| Task instructions |
Whenever "gidx" appears in a line, please copy that line from the data.

| Data for this task |
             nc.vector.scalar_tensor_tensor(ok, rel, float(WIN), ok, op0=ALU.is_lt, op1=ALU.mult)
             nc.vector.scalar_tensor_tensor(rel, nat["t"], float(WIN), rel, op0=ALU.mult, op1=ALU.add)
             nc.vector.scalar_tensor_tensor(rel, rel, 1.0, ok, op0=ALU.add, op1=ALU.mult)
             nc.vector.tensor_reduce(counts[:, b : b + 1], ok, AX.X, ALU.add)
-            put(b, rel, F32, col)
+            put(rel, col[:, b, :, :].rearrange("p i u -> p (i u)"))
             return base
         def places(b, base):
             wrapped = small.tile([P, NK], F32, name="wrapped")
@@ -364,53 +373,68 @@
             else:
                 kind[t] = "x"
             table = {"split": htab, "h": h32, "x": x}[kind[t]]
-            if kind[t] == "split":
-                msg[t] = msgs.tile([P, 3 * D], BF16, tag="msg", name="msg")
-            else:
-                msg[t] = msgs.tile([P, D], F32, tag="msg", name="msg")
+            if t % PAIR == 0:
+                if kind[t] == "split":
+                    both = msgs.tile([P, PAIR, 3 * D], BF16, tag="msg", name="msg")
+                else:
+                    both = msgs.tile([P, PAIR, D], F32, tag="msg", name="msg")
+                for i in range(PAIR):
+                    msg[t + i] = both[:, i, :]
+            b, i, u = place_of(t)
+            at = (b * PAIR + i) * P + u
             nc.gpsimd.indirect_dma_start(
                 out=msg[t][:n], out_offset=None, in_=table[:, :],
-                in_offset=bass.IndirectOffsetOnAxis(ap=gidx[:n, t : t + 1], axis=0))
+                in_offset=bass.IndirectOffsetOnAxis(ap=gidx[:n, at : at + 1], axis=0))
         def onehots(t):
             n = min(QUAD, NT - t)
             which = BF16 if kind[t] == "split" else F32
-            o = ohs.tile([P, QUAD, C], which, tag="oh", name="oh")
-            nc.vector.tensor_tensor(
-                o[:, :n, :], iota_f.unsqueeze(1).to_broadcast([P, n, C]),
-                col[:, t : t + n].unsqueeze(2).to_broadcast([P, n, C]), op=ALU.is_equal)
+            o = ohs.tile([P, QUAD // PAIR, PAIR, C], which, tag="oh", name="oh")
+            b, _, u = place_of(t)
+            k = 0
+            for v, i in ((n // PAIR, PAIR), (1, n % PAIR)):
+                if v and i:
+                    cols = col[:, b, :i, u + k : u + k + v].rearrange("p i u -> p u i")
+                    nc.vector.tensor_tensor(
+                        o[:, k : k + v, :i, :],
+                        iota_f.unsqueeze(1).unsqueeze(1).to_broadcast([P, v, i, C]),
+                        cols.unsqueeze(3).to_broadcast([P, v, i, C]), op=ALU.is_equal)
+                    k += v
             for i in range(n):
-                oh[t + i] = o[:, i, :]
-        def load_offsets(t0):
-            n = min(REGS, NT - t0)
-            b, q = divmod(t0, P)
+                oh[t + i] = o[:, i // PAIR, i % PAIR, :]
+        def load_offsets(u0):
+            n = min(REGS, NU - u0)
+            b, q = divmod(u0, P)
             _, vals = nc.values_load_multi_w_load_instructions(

| Task output |
-                in_offset=bass.IndirectOffsetOnAxis(ap=gidx[:n, t : t + 1], axis=0))
+                in_offset=bass.IndirectOffsetOnAxis(ap=gidx[:n, at : at + 1], axis=0))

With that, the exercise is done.